▶ _Input material_:
************
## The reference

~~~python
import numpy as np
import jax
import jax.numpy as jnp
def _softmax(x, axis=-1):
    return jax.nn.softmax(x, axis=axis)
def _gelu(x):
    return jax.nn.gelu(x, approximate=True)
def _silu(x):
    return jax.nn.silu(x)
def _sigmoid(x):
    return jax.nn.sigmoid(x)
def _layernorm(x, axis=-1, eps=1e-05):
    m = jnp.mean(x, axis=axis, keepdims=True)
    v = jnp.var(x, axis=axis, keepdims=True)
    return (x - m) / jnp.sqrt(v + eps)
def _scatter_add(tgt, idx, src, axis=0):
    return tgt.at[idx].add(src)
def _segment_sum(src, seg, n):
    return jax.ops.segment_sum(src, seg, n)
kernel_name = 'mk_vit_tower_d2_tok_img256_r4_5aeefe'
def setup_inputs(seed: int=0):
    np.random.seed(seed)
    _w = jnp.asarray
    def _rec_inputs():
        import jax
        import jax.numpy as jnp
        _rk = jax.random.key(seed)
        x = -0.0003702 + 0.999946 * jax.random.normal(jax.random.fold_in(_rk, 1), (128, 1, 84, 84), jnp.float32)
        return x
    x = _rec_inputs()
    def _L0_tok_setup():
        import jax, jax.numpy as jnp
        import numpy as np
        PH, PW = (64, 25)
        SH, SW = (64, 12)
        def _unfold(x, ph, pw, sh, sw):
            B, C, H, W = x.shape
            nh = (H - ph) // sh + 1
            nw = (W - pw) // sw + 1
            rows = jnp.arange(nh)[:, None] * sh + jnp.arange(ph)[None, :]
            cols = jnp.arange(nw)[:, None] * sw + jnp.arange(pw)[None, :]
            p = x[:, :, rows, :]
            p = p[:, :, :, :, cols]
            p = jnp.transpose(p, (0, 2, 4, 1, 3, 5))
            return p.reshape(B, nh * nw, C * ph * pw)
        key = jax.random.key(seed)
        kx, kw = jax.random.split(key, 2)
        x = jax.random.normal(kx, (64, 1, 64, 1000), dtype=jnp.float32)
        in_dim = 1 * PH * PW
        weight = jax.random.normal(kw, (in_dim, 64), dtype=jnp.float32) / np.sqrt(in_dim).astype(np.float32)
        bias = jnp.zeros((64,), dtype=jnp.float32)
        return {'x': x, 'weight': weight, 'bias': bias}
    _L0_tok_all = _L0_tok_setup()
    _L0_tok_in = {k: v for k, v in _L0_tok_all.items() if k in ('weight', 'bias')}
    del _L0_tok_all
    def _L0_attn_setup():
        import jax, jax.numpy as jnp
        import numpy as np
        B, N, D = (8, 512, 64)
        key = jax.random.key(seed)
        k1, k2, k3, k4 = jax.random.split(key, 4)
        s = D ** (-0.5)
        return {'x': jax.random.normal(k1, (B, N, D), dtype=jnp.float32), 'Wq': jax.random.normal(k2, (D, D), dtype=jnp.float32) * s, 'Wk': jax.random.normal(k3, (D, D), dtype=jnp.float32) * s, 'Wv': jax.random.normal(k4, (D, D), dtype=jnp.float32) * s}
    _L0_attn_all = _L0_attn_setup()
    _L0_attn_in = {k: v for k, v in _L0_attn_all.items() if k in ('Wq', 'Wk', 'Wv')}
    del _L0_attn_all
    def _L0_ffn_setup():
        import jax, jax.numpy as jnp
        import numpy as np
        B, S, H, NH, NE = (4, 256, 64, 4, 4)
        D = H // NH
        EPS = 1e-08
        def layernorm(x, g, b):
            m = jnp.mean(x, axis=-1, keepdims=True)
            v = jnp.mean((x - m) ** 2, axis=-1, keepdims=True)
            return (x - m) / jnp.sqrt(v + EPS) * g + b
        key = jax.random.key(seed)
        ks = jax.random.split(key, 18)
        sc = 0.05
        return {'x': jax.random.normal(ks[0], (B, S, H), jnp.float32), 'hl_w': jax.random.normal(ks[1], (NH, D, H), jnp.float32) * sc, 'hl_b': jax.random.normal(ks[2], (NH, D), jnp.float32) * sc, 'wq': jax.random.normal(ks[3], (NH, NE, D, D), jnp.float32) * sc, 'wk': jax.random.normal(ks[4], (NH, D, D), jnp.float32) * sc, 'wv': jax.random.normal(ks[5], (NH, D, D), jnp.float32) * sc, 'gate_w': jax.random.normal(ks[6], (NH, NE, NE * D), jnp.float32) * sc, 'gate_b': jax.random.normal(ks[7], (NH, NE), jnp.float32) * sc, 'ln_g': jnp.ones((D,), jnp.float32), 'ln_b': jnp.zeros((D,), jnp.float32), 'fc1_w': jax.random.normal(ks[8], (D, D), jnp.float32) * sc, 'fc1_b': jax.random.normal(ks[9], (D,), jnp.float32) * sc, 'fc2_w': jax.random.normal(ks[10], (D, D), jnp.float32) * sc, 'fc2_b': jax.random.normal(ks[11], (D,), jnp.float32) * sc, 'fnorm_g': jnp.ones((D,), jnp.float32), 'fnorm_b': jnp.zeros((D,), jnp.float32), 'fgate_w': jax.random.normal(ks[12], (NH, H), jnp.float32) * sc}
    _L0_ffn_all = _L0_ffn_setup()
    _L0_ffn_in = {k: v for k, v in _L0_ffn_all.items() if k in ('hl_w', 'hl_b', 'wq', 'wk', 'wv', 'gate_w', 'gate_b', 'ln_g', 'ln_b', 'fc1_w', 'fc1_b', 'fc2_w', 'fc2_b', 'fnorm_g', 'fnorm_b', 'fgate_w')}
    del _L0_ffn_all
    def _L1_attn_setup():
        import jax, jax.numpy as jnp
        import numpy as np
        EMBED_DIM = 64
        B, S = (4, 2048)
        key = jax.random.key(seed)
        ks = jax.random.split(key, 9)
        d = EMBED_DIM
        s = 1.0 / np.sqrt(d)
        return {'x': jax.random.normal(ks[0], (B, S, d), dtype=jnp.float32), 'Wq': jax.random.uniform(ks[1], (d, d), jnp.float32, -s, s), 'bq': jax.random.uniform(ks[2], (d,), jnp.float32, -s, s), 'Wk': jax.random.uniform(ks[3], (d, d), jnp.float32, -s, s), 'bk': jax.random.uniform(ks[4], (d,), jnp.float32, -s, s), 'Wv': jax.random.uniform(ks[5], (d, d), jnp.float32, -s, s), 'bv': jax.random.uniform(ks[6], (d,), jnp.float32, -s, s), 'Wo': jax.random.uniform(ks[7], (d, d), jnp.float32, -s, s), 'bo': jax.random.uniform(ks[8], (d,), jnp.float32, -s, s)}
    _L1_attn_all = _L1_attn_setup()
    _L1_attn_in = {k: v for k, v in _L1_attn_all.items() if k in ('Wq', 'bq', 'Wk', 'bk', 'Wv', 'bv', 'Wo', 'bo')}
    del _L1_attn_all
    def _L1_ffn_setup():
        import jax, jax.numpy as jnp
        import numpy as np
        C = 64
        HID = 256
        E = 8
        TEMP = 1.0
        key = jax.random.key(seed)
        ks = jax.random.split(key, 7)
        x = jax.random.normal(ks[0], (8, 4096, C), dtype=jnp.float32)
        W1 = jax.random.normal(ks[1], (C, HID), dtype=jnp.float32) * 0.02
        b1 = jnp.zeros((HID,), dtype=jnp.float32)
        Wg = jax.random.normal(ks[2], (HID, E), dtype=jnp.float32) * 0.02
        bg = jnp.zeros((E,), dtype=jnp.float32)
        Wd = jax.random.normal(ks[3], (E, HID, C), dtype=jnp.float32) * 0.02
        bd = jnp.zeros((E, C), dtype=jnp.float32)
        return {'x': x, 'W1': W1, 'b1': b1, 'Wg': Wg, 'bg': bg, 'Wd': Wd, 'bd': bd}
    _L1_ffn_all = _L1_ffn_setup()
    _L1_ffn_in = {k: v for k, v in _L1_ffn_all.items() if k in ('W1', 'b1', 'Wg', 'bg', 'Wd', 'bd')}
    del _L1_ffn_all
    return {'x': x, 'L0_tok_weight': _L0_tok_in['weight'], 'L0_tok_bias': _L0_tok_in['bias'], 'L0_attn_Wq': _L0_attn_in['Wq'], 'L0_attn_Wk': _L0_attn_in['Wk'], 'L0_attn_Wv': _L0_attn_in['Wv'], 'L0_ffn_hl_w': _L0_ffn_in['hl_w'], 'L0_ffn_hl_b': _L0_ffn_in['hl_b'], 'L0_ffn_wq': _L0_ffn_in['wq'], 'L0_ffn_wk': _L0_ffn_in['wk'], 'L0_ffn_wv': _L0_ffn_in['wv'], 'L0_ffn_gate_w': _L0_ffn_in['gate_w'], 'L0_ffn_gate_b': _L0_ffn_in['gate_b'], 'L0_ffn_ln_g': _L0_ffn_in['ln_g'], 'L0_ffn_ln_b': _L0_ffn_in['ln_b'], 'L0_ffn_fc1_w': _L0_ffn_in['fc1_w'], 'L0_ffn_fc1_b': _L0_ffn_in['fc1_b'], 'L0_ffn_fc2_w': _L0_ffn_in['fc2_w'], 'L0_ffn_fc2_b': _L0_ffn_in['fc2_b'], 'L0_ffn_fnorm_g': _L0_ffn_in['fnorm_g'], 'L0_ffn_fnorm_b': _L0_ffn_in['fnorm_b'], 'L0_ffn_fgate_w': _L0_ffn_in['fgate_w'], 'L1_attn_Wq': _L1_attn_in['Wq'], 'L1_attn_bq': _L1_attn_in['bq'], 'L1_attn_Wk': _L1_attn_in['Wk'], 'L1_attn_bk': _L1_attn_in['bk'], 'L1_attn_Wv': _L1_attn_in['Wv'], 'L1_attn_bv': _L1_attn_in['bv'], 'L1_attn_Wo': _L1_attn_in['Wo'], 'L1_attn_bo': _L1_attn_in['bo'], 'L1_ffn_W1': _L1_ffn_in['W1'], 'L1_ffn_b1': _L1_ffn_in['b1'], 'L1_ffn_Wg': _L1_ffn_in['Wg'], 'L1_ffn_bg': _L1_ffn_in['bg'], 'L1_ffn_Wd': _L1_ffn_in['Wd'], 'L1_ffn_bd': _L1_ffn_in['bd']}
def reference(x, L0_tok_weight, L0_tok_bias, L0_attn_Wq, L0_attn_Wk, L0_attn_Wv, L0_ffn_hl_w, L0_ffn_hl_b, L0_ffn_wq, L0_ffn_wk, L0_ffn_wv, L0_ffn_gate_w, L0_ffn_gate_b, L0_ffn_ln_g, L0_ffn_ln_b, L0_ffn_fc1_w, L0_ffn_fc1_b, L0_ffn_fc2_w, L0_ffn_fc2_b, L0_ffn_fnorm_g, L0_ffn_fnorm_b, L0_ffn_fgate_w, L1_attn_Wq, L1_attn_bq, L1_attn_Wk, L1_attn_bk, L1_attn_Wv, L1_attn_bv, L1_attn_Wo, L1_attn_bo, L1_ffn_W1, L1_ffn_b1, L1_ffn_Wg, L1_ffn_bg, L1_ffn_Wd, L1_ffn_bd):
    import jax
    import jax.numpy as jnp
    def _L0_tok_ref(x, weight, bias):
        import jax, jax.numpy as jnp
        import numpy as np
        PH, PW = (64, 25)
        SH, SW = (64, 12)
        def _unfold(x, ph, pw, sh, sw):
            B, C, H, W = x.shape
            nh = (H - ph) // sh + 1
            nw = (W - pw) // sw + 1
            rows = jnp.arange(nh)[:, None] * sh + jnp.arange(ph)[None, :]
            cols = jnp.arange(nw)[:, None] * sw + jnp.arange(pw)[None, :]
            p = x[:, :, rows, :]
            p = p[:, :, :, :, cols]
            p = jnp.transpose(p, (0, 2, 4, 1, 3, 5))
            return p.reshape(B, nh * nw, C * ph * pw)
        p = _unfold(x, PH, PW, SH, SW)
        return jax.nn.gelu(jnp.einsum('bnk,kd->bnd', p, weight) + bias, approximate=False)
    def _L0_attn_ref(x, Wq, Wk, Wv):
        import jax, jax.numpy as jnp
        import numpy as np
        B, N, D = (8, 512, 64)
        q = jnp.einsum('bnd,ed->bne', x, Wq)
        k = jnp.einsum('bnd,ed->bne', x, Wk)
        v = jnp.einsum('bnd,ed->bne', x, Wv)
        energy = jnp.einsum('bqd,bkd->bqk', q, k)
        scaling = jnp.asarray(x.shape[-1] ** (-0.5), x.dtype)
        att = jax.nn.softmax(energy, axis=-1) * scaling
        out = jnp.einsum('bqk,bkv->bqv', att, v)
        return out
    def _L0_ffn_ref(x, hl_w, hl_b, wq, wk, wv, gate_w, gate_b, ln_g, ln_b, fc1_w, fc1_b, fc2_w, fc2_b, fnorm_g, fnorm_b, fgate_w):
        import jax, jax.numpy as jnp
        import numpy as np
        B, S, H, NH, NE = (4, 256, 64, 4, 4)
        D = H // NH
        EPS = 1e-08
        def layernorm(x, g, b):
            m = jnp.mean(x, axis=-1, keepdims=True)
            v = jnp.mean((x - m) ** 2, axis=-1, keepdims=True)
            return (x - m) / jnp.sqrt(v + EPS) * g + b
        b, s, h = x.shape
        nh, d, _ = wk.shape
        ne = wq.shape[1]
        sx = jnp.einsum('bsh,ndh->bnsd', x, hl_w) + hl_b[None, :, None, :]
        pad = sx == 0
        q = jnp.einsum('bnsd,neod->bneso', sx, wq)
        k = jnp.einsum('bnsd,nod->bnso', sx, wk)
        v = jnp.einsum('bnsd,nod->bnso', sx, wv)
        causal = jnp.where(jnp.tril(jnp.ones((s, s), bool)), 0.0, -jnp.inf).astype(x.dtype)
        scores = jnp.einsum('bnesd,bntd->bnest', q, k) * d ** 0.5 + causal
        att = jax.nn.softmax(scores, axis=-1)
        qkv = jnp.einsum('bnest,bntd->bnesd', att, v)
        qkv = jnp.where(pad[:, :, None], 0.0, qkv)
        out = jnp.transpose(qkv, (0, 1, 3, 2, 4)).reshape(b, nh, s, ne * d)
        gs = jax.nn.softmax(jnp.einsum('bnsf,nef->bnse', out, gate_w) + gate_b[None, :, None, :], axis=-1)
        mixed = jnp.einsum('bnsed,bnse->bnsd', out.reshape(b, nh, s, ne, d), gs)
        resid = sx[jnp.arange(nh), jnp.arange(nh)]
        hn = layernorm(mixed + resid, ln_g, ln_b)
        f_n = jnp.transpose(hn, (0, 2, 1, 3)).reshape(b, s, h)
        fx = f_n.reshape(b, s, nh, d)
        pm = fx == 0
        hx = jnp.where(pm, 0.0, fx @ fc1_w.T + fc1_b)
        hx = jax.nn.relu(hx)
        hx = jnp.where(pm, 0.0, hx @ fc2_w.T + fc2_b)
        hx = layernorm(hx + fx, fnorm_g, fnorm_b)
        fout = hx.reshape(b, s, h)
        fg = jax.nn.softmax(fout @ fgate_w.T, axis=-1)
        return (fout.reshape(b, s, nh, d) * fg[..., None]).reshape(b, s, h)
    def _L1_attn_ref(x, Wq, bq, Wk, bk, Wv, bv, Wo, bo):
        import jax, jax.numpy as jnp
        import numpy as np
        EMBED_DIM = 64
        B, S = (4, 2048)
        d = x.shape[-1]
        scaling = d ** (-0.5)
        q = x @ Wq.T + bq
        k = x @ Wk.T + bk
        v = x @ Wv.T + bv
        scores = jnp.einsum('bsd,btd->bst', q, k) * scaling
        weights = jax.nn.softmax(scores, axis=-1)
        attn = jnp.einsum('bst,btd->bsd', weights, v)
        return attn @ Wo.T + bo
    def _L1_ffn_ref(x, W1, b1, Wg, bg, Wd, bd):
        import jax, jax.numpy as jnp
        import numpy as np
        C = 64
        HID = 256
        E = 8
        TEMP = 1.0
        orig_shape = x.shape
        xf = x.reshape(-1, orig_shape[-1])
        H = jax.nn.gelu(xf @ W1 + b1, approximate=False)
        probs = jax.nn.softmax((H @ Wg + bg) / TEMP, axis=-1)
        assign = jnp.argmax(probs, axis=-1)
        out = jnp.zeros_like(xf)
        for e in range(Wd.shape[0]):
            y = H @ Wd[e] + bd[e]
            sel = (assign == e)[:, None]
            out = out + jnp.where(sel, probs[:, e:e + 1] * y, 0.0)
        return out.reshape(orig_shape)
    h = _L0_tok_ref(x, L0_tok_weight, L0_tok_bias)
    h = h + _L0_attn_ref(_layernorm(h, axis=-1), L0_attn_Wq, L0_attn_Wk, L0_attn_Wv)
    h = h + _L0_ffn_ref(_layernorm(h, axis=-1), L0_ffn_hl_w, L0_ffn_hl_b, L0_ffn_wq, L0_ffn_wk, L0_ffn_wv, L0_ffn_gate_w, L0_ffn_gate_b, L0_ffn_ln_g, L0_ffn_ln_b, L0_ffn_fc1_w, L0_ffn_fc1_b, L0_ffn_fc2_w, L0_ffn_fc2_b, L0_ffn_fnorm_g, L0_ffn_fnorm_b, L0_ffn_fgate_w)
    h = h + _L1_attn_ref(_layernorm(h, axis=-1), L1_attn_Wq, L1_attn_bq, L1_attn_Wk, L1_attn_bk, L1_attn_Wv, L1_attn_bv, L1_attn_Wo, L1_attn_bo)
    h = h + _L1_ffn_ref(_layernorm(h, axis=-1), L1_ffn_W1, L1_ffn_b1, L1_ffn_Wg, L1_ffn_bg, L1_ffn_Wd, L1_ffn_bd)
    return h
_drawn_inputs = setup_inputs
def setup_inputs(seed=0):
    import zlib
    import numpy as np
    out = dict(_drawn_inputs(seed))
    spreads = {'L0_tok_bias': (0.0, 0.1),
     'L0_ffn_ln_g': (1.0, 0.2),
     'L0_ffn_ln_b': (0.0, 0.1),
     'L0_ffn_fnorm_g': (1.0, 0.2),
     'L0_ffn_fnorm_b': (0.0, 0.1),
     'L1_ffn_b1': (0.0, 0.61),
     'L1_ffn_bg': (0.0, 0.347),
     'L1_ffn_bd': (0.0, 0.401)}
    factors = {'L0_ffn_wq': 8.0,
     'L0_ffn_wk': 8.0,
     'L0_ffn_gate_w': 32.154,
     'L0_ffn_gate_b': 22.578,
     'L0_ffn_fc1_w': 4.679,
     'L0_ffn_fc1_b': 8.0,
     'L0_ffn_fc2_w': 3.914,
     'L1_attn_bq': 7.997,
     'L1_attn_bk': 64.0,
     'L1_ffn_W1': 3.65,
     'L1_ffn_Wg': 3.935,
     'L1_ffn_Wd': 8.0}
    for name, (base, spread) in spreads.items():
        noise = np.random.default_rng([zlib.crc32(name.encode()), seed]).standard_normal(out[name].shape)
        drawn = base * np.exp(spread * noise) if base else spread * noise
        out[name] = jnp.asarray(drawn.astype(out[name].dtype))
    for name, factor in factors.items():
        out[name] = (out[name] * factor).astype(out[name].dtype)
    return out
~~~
************
▶ _Problem details_: A line in the material may hold the string "transpose". Report how many do, and write only the number.

▶ _Completed task_: 4